В темноте сверкнула сталь ножа. Удар пришелся старосте прямо в сердце. Конюков рухнул прямо на пороге. Провернув несколько раз лезвие, Борзяк осторожно, потихоньку, извлек нож из раны и тщательно обтёр его о полушубок уже мертвого старосты. После этого, сделав Курту знак оставаться на месте, Василий прошмыгнул в избу. На лавке, возле печи сидела, трясясь от страха, жена старосты, тщедушная старушонка. Она уже поняла, что случилось, и, молча дожидалась своей участи.
— Вставай, — прошипел Борзяк. — Надень что-нибудь тёплое и открывай подпол.
Женщина молча повиновалась.
— Лезь внутрь, бабка.
Кряхтя и всхлипывая, старостиха спустилась вниз.
— Орать будешь, вернусь и убью, — Борзяк захлопнул крышку и сдвинул на неё тяжеленный обеденный стол.
Подойдя к двери, ведущей на улицу, Борзяк кликнул помощника фон Шлёсса. Вдвоем они затащили тело старосты в избу. Засветив лампу, Василий собрал кое-какие съестные припасы и сложил их в найденную в сенях торбу.
— Ну, что, Курт, давай прощаться, может и свидимся когда, — Василий подмигнул немцу. — Ты меня только за КПП возле околицы выведи, а то я по-немецки ни в зуб ногой, еще ваши прицепятся.
Курт молча выполнил просьбу русского со странным звериным взглядом. Выведя Борзяка к околице, немец долго смотрел ему в след. Вышедшая луна ярко освещала быстро удаляющуюся фигуру.
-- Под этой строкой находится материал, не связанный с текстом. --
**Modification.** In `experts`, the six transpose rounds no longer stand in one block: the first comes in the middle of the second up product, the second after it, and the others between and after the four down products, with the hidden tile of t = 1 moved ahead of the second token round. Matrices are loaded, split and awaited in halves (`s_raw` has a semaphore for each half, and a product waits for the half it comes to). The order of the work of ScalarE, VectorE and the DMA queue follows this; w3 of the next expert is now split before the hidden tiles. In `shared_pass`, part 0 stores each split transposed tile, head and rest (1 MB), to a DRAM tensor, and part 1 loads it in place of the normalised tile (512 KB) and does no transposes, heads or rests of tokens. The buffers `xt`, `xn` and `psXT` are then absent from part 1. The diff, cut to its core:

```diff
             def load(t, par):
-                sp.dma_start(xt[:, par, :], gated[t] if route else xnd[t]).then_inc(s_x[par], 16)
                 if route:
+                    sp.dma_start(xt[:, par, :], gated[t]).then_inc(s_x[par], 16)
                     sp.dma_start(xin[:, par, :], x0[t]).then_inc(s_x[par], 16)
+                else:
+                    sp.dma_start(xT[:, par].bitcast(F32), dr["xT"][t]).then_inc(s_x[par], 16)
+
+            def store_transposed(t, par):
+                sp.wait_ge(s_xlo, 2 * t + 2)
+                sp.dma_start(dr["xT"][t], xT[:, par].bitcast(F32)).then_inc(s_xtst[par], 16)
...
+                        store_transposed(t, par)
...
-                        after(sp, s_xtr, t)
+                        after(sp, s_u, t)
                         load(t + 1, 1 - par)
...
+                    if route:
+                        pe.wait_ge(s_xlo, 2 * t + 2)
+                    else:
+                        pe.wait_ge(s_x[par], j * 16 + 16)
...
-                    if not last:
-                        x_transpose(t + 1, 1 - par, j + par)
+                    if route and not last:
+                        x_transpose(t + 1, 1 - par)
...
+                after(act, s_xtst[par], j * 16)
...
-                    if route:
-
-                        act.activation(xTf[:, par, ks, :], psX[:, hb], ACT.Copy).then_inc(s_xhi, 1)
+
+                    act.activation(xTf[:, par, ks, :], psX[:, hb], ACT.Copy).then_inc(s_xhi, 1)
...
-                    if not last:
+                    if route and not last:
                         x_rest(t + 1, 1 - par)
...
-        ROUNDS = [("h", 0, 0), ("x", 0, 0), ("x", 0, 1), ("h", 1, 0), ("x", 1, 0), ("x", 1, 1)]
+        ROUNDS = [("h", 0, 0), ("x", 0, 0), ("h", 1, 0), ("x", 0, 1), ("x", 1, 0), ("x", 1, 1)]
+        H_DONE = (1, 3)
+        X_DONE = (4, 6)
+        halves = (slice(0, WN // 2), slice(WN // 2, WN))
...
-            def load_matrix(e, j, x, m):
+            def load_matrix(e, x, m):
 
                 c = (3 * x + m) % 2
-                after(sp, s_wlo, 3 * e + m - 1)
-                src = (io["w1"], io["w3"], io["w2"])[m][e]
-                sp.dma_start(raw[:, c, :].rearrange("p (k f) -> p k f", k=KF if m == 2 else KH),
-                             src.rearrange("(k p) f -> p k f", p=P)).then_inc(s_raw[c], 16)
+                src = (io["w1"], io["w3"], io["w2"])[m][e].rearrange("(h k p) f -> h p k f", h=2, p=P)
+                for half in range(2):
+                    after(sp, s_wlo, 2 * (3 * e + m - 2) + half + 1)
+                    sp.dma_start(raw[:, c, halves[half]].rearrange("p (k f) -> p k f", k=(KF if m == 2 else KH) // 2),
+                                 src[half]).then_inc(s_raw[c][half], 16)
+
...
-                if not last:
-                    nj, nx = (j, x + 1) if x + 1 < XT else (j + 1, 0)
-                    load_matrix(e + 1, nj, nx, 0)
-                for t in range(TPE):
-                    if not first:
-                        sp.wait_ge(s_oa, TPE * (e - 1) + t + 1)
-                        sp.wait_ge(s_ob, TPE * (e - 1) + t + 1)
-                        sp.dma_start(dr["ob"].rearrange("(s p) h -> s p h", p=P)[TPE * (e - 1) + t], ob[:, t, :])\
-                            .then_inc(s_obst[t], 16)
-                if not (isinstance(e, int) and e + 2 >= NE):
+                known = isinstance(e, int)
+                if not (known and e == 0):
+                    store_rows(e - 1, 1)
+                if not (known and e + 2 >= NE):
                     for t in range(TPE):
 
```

Вернувшись в отряд, Василий сразу явился к Стожкову и доложил о ликвидации предателя. Потом, получив благодарность от командования, отправился на кухню. Повариха Тоня уже встала и готовилась греть завтрак.
— На! — Борзяк грохнул на пол землянки увесистый мешок. — Раздай-ка детям и раненным старостовы харчи. Да и себя не обдели. Там шоколад немецкий есть, побалуйся.
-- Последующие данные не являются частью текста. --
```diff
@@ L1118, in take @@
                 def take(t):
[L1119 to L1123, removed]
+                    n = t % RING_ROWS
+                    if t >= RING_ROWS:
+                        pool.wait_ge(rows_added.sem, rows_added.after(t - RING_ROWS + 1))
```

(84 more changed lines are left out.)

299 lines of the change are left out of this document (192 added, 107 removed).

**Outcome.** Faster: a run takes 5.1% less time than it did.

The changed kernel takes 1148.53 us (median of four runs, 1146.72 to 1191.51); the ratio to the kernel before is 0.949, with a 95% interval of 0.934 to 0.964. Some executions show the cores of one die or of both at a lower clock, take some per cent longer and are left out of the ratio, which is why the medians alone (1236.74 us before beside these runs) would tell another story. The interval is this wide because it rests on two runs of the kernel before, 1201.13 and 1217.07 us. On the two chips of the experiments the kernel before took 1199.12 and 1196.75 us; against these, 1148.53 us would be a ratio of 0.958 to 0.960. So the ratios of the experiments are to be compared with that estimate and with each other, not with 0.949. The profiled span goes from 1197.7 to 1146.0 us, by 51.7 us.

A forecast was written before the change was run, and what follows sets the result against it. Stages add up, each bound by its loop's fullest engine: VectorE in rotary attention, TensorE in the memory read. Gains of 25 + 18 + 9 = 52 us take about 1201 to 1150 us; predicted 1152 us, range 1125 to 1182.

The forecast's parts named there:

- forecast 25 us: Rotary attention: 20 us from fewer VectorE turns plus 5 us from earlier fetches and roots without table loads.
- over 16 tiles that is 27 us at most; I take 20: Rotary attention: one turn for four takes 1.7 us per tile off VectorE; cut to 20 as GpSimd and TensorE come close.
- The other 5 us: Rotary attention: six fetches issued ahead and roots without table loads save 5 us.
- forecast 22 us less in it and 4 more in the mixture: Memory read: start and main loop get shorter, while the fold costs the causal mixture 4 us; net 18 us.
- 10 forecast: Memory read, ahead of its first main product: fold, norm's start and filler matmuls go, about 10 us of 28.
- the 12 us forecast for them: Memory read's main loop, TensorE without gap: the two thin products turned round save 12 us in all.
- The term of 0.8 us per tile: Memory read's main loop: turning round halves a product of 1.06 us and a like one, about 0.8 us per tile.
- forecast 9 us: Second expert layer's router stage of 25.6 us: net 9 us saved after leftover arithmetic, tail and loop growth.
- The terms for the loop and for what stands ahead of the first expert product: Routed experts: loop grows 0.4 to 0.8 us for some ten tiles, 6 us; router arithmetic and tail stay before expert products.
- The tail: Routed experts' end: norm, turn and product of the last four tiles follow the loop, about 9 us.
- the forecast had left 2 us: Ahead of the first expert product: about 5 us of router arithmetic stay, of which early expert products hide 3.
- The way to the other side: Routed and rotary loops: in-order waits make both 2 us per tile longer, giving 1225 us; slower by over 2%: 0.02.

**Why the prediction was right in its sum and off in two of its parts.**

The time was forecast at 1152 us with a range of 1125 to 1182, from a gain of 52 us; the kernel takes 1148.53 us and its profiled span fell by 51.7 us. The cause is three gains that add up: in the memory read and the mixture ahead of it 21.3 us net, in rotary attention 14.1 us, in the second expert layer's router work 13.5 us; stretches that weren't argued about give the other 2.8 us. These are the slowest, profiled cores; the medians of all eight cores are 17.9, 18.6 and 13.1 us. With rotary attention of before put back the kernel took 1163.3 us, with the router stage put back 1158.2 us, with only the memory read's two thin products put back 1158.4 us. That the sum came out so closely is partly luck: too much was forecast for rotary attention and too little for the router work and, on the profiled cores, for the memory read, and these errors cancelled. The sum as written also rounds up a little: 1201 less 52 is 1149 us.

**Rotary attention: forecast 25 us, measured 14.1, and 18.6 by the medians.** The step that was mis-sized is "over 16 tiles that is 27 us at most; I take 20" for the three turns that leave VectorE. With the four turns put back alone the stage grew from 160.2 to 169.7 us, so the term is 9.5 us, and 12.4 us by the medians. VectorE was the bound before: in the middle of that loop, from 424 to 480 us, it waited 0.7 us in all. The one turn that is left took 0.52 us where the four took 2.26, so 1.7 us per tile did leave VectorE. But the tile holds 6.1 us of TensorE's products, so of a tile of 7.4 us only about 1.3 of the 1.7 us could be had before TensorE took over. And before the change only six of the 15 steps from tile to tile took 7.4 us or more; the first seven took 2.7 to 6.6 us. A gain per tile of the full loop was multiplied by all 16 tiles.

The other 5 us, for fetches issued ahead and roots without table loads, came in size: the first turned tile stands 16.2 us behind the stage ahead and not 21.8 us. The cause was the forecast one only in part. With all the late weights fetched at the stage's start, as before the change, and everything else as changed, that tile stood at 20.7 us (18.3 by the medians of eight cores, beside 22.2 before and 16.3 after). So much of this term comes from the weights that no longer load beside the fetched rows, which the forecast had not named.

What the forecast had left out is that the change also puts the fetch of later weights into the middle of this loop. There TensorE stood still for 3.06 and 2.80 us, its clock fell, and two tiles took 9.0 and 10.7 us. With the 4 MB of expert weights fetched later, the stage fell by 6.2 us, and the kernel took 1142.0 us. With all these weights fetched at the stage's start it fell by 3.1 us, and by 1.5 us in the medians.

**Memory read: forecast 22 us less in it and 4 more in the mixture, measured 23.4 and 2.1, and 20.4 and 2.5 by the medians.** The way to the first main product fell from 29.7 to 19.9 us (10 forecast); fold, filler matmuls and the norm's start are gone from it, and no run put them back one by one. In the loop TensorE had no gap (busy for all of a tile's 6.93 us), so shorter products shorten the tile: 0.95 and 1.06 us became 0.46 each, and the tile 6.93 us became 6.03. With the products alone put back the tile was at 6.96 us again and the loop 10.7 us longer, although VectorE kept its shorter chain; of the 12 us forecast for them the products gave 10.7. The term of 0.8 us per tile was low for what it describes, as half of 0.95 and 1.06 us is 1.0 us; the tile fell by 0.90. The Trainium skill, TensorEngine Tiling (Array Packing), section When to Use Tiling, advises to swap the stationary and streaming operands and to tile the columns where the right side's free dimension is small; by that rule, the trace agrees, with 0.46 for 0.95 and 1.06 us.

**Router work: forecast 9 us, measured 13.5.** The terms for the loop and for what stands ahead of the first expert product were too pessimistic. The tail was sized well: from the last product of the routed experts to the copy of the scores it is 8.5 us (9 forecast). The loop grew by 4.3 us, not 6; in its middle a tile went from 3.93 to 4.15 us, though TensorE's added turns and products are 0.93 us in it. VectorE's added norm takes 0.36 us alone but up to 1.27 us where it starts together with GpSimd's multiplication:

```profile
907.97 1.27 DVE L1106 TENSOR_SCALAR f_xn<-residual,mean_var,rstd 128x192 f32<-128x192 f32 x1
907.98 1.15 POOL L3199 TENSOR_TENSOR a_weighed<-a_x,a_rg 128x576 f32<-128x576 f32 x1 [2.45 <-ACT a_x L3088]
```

Он властно притянул девушку к себе и, стащив с головы платок, утопил горящее лицо в ее густых каштановых волосах. Тоня не отстранилась, наоборот, жадно прильнув к Василию, нашла его губы. Так жарко Борзяка еще никто не целовал. Потом Василий понёс Тоню на топчан. Задернув за собой занавеску, они ринулись в объятья друг друга. Нагие, они не могли оторваться друг от друга. Борзяк тяжело дышал, Тоня и плакала и улыбалась, закрывая глаза. Василий гладил Тоню по волосам, накручивая длинные пряди на пальцы, а девушка ласкала его трогательно и нежно. Не так, как это делали шлюхи и продажные девки, с которыми, в основном, имел дело уголовник Шалый.